After some encouragement from friends – Sarah Solemani, James Callis, Shirley Henderson, and Sally Phillips are all back, alongside Emma Thompson in the role of a withering gynaecologist – Bridget once more cracks open the diary and bags herself a double-dip of romantic suitors. Up first is a 29-year-old biochemistry student everyone seems fine with calling Roxster (Leo Woodall, of The White Lotus and One Day fame). Trailing close behind is science teacher Mr Wallaker (Chiwetel Ejiofor), who’s really more Mr Darcy than Mark Darcy ever was – stubborn and uptight, yet still irresistibly dashing.

Yet director Michael Morris deals with Bridget’s combative love life with far more care and subtlety than first sequel The Edge of Reason (2004) ever did. Screenwriters Fielding, Dan Mazer, and Abi Morgan may strive for relevance by squeezing in an episode of “ghosting” (ie not texting back), yet Bridget and Roxster’s age-gap romance – like last year’s Anne Hathaway-fronted The Idea of You – puts aside “cougar” sensationalism to engage sincerely with the idea of navigating love while at different stages in life. And Zellweger, who at this point wears the role like a second skin, never overplays a scene. Bridget is a woman of the people, after all, because she represents how we use performative cheeriness as a defence mechanism. Wine and power ballads take care of the rest.

And, sure, both male leads are handed a scene in which circumstance forces them to remove their shirts, all while Bridget’s eyes look like they’re about to pop out of her head (“ding f***ing dong” as the saying goes), but the Bridget-isms here work with a little bit of a wink and nod, so that even the inevitable appearance of the “big knickers” doesn’t play too overtly as calculated nostalgia.

Hugh Grant and Renée Zellweger in ‘Bridget Jones: Mad About the Boy’ (Universal)
Hugh Grant and Renée Zellweger in ‘Bridget Jones: Mad About the Boy’ (Universal)

Bridget Jones: Mad About the Boy, then, is about all things in balance.
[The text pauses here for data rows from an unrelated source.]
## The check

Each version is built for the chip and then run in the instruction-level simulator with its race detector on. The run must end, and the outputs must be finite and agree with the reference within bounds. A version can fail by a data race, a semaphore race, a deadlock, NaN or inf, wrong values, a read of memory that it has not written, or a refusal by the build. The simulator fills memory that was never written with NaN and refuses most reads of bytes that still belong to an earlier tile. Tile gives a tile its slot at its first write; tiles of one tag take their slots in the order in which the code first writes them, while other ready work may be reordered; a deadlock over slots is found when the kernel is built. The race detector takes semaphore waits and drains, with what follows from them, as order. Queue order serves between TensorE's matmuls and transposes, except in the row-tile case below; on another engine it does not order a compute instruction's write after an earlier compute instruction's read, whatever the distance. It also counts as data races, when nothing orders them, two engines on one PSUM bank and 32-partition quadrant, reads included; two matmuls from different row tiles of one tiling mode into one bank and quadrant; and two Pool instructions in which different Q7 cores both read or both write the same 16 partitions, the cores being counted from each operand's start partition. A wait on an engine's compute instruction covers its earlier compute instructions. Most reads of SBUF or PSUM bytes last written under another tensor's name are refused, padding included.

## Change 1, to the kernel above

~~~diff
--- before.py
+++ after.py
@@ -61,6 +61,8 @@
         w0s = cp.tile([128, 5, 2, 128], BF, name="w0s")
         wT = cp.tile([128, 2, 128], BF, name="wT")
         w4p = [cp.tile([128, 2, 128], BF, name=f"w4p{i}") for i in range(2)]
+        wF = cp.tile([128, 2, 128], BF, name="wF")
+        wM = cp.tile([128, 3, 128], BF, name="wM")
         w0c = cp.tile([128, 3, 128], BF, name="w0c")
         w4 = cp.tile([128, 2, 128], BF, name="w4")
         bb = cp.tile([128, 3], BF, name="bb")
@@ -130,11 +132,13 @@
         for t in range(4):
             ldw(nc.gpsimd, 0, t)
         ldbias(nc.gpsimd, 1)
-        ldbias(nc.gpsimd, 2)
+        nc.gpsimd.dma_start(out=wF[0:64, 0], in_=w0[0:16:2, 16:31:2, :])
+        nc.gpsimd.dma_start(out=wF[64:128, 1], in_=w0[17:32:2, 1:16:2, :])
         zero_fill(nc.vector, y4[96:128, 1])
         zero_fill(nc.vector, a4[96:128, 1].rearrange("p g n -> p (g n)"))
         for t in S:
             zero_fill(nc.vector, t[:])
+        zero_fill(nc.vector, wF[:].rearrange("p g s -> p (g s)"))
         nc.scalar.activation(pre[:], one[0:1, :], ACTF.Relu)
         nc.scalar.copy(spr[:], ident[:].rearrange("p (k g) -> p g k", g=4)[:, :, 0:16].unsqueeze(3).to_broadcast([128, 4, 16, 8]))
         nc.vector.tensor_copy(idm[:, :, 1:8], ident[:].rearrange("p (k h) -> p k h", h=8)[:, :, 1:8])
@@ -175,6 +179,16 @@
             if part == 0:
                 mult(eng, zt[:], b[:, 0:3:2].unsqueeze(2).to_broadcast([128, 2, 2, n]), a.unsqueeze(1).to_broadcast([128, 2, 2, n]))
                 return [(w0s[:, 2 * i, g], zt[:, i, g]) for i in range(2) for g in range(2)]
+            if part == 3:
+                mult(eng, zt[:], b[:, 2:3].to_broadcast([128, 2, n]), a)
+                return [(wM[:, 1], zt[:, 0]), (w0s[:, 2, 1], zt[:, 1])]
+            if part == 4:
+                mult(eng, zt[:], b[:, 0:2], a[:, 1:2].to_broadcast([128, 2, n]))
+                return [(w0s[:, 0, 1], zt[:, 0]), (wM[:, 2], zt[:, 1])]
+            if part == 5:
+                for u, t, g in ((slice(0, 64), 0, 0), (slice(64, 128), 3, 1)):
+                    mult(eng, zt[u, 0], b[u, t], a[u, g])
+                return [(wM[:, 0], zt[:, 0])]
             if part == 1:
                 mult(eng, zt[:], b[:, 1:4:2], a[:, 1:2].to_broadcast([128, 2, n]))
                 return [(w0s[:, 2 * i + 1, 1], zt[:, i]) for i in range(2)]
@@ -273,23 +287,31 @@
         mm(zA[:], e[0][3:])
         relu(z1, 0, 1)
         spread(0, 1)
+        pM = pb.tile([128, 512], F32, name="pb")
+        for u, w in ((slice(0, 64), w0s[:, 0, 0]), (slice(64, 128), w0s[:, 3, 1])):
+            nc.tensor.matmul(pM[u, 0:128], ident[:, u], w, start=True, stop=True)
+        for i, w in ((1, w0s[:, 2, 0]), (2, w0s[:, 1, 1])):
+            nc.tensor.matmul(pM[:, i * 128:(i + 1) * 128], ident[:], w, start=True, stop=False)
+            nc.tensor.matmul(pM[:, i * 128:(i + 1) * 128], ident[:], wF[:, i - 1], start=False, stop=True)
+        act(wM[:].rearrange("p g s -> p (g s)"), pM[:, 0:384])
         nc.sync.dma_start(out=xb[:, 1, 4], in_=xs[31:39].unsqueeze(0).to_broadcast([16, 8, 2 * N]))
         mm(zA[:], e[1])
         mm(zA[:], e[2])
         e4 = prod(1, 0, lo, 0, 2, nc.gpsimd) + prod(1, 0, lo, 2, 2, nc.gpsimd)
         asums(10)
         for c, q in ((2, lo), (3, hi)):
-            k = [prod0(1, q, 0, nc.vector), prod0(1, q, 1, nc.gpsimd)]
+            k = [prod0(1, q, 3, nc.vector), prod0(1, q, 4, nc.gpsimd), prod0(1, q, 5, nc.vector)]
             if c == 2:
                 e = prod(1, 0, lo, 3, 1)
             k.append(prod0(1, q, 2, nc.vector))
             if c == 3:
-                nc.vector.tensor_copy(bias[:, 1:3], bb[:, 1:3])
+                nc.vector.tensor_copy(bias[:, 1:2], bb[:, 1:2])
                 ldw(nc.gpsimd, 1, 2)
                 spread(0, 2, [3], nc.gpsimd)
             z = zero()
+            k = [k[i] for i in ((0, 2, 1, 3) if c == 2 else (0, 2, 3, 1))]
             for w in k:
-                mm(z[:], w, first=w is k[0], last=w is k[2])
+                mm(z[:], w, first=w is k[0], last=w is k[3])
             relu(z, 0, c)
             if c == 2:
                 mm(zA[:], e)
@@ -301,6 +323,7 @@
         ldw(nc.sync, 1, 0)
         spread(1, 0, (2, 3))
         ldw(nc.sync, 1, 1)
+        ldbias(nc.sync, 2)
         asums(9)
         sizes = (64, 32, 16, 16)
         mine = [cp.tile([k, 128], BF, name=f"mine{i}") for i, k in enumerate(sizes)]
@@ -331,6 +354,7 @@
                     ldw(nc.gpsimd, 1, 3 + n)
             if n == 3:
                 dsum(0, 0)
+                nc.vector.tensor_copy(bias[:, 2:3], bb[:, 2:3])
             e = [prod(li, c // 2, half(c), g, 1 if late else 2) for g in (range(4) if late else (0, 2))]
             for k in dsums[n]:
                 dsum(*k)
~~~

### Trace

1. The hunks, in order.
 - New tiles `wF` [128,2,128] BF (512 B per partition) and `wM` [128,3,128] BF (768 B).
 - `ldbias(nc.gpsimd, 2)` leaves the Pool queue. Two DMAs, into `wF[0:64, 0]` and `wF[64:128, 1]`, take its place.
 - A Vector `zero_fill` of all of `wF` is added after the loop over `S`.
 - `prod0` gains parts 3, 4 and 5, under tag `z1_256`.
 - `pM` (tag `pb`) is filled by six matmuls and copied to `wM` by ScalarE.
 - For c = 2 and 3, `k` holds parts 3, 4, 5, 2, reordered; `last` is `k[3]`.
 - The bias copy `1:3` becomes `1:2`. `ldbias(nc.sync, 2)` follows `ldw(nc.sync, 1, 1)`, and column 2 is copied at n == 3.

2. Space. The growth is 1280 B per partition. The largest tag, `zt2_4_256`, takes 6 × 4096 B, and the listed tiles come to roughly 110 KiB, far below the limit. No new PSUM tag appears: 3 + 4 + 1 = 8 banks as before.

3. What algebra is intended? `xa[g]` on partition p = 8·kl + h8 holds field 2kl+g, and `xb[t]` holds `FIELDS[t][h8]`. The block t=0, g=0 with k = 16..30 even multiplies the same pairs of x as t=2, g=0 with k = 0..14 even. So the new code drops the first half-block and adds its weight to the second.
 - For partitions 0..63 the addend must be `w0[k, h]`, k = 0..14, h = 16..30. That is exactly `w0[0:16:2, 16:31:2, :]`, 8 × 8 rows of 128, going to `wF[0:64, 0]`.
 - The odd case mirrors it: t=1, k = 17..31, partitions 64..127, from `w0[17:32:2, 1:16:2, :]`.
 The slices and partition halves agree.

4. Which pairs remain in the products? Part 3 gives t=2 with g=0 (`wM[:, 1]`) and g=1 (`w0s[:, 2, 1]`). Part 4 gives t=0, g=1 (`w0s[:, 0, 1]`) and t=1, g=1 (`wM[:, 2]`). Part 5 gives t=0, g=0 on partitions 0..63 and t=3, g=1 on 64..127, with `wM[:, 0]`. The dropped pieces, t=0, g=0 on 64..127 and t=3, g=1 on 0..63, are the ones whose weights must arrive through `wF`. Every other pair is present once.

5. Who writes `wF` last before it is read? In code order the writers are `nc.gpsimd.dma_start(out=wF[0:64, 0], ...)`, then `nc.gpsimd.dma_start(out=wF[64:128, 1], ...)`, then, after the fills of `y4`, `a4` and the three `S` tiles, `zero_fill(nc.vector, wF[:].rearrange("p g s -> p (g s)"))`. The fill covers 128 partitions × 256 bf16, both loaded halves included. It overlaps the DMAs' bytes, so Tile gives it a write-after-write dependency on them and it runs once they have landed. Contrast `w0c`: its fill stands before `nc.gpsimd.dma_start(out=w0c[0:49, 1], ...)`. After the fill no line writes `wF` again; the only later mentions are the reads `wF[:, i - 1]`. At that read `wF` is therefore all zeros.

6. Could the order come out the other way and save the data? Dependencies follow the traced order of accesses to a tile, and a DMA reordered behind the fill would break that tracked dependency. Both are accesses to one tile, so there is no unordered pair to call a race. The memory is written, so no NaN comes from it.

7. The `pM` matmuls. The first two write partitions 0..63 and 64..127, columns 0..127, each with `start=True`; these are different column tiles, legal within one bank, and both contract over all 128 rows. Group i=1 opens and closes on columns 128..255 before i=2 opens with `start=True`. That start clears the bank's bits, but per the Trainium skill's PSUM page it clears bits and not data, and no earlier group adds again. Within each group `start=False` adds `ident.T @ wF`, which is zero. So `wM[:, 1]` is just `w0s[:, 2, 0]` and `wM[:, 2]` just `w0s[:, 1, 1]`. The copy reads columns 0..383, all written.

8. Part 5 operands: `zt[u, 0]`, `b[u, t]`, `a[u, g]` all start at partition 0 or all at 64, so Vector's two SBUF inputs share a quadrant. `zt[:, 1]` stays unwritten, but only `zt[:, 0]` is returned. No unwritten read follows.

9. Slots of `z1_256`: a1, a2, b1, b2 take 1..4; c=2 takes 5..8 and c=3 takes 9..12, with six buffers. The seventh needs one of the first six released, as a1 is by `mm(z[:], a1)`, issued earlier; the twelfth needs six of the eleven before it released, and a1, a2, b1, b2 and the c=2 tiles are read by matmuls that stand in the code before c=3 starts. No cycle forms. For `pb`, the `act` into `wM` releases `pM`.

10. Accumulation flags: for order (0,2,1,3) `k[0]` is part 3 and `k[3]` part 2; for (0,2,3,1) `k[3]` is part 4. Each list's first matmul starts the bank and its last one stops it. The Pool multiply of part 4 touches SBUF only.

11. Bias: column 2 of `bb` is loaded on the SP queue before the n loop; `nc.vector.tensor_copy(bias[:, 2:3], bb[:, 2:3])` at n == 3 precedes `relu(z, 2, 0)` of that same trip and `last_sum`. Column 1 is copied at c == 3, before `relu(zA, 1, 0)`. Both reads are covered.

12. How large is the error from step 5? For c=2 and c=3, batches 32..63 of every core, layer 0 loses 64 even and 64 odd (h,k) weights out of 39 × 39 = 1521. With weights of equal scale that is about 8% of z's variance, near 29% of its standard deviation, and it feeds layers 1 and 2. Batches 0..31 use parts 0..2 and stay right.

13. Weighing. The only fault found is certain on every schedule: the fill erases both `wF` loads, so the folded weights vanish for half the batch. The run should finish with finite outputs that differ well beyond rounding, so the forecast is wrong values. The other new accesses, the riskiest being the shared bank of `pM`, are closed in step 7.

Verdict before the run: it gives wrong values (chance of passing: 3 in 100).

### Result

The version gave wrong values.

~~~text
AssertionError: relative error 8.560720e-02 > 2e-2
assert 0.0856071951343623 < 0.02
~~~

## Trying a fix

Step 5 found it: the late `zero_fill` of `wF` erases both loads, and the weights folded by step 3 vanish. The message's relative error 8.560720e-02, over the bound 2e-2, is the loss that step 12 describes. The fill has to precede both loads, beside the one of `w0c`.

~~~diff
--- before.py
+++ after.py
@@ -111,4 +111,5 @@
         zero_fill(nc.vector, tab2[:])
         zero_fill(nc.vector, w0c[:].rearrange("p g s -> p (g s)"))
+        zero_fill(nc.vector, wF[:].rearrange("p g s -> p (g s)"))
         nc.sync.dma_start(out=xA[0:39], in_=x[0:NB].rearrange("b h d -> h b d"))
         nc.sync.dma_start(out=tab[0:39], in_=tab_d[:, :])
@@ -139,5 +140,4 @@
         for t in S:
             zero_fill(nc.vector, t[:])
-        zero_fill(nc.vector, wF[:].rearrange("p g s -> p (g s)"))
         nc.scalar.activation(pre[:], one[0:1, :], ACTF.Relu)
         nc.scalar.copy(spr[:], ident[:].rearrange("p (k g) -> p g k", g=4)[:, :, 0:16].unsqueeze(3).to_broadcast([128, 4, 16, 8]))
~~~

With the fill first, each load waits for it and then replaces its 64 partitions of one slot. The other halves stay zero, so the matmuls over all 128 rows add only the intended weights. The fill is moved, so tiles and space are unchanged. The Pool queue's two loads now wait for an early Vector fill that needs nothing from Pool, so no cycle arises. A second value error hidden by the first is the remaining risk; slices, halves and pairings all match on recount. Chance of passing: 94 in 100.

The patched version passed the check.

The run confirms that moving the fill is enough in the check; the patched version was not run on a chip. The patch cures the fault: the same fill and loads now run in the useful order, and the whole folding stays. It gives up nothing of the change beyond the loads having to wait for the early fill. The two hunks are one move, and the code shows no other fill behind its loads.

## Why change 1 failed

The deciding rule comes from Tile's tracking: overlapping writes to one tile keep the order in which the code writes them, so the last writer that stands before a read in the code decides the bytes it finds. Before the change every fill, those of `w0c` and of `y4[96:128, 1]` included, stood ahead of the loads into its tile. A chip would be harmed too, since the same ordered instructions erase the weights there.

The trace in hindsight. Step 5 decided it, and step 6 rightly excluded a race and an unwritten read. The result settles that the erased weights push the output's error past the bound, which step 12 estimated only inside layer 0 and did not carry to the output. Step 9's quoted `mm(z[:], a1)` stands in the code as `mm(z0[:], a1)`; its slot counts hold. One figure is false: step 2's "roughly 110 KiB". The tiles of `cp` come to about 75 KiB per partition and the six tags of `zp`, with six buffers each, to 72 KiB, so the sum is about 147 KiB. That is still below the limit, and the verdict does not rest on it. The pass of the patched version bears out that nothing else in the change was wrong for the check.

And that includes having Hugh Grant swan in for a hilarious couple of scenes, but no more. He’s the olive in the martini. According to the actor, he wrote much of the part himself, including the refreshingly nuanced view of Daniel Cleaver as both an excellent babysitter (when he’s not teaching kids how to make a “filthy bitch” cocktail), and a terrible father, with a son in Italy he barely speaks to. When it comes to Mad About the Boy, it’s less that Bridget Jones has finally matured, and more that she’s shown us how human she really is.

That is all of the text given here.